In the case of predicate logic the situation is similar, but also different. Predicate logic offers also a notation for expressions called statements which possibly can be classified as being ‘true’ or ‘false’, but in the case of predicate logic these notations are not only ‘names’ of some expressions but they show a minimal ‘expression-inherent structure’.

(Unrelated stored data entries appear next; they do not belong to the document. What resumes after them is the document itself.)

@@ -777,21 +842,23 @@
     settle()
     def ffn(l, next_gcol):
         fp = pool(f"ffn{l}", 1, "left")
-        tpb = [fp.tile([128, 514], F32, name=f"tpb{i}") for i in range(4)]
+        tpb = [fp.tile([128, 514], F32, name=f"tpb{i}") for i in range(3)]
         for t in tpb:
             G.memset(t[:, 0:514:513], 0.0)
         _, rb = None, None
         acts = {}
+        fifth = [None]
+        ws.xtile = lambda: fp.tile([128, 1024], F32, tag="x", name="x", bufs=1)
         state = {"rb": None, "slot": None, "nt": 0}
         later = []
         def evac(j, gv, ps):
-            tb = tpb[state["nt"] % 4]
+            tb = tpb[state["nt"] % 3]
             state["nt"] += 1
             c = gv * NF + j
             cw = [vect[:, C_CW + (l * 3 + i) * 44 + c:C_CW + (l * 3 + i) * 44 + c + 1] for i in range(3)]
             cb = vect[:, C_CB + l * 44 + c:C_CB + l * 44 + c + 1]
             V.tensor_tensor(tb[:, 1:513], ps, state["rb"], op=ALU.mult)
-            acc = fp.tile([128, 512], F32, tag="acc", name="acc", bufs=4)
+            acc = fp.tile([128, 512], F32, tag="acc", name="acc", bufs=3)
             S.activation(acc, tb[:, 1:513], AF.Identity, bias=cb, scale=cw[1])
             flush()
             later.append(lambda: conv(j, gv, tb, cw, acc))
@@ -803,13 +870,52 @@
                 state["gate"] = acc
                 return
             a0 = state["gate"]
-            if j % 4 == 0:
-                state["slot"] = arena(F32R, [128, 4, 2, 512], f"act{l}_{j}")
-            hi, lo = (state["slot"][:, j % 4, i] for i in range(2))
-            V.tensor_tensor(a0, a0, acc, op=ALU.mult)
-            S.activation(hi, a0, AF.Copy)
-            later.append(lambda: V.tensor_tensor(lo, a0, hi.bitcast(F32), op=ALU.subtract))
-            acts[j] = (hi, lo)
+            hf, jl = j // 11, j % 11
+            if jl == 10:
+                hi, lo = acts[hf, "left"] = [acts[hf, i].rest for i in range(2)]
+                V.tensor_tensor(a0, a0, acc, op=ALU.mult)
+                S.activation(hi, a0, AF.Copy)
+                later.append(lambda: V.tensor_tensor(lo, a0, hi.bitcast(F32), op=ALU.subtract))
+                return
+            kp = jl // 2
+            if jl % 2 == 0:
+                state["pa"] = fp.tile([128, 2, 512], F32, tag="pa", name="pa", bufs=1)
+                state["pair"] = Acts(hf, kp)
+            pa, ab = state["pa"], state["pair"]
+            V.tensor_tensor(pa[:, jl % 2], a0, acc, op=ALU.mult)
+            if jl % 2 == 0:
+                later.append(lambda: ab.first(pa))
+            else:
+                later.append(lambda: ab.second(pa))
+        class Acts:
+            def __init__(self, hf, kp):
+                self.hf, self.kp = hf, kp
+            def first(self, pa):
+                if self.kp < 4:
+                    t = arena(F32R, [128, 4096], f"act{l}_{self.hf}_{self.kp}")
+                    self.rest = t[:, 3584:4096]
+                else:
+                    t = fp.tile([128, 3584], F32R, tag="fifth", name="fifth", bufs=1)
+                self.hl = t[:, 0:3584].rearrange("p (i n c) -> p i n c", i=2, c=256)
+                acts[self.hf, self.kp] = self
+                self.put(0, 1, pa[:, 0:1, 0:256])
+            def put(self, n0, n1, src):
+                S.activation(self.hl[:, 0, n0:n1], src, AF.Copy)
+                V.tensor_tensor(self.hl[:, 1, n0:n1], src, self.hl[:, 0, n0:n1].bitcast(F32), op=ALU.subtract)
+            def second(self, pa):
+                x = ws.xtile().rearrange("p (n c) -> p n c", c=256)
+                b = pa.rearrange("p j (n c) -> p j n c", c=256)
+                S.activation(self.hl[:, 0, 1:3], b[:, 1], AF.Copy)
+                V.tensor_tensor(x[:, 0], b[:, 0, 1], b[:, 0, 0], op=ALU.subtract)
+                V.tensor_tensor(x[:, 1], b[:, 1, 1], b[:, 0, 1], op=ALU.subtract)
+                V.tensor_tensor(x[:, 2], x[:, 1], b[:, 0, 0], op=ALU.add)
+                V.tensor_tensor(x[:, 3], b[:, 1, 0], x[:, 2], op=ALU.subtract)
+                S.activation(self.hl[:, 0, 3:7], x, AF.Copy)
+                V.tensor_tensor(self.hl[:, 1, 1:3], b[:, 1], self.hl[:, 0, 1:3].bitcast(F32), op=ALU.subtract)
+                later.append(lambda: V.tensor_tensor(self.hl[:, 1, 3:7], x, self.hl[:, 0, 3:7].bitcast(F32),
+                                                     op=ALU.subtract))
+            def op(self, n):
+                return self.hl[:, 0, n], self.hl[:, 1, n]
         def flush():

Figure 4 shows that the ‘minimal format’ of a predicate logic expression called statement includes at least one ‘predicate’ and at least one ‘term’, where the term is minimally represented by a ‘name’ of an ‘object-like something’, and this name is a ‘constant’. An expression is called a ‘constant’ when it is related to a ‘known reference’, which can be related to something concrete, which gives a human actor the possibility to ‘decide’ that there ‘exists’ an ‘observable something’ which can be understood as an ‘instance’ of the ‘known reference’. Thus one can see that in the case of predicate logic too one has to assume a sufficient ‘knowledge’ inside the human actor which enables a sufficient ‘interpretation’ along with the possibility to ‘decide’ whether this ‘name’ is a constant or not.

(Example 1) IS-RED(traffic-light-number-111)

Example 1 shows an example of a simple statement in a predicate logic format with the term ‘traffic-light-number-111’ as a name used as a constant pointing to some assumed decidable object-like something located somewhere in the city related to the predicate expression ‘IS-RED’ with the possible meaning of ‘showing the color red’.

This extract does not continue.